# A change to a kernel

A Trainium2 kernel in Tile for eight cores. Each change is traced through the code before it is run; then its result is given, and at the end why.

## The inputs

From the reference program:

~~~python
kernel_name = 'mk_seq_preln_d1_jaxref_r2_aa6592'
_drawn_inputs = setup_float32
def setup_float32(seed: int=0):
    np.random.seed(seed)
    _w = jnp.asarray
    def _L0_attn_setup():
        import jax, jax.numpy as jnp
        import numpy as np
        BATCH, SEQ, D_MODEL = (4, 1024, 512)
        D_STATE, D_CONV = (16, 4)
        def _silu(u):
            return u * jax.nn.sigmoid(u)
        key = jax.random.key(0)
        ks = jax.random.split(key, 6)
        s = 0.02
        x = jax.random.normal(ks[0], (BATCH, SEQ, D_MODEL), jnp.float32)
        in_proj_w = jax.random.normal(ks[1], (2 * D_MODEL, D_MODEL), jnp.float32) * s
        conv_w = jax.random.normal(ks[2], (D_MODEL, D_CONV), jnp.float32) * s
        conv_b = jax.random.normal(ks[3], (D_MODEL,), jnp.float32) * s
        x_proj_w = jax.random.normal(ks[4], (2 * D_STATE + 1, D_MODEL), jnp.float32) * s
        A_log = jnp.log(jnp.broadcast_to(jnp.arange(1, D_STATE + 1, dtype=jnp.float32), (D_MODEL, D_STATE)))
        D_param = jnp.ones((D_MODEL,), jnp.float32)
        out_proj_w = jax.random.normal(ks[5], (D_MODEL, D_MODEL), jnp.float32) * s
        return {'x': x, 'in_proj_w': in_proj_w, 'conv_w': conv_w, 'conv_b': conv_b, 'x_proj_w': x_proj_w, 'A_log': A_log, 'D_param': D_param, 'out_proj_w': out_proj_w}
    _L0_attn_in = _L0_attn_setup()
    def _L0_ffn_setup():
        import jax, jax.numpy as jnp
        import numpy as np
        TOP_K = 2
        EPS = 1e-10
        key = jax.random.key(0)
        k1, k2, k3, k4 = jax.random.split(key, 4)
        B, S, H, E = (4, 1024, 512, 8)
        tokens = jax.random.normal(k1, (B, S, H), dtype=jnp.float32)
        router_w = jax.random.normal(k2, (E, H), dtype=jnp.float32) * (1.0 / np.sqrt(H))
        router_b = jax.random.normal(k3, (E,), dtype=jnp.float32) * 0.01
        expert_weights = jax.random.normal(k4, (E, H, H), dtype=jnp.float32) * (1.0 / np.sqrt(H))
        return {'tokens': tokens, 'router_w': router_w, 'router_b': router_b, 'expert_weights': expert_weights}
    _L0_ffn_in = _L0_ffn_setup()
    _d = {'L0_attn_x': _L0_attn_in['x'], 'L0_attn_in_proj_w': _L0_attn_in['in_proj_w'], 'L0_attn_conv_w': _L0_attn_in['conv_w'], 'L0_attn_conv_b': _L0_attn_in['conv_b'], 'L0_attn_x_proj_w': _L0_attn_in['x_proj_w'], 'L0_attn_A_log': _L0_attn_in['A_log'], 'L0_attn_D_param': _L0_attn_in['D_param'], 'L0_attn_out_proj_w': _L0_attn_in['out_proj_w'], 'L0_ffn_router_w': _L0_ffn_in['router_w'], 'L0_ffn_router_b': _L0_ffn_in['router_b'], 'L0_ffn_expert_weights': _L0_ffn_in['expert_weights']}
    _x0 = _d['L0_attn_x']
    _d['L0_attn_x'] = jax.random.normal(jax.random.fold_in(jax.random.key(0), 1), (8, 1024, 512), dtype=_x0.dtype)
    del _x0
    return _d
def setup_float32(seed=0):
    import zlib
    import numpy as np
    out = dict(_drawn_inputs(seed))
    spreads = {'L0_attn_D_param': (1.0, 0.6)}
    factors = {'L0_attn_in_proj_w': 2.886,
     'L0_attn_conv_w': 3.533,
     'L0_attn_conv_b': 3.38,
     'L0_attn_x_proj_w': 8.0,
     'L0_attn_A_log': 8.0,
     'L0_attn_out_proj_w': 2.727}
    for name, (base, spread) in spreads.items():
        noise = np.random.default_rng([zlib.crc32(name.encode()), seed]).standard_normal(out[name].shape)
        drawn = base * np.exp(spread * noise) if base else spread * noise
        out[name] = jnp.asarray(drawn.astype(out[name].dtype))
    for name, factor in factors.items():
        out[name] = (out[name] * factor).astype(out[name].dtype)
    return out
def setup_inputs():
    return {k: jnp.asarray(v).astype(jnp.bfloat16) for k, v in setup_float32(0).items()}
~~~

# [What you need to do]
Transcribe the records above exactly, beginning at the line that contains "k1, k2, k3, k4" and ending with the line that contains "router_w = jax.random.normal(k2, (E, H), dtype=jnp.float32)", both included, and nothing else.

# [Solution to the exercise]
        k1, k2, k3, k4 = jax.random.split(key, 4)
        B, S, H, E = (4, 1024, 512, 8)
        tokens = jax.random.normal(k1, (B, S, H), dtype=jnp.float32)
        router_w = jax.random.normal(k2, (E, H), dtype=jnp.float32) * (1.0 / np.sqrt(H))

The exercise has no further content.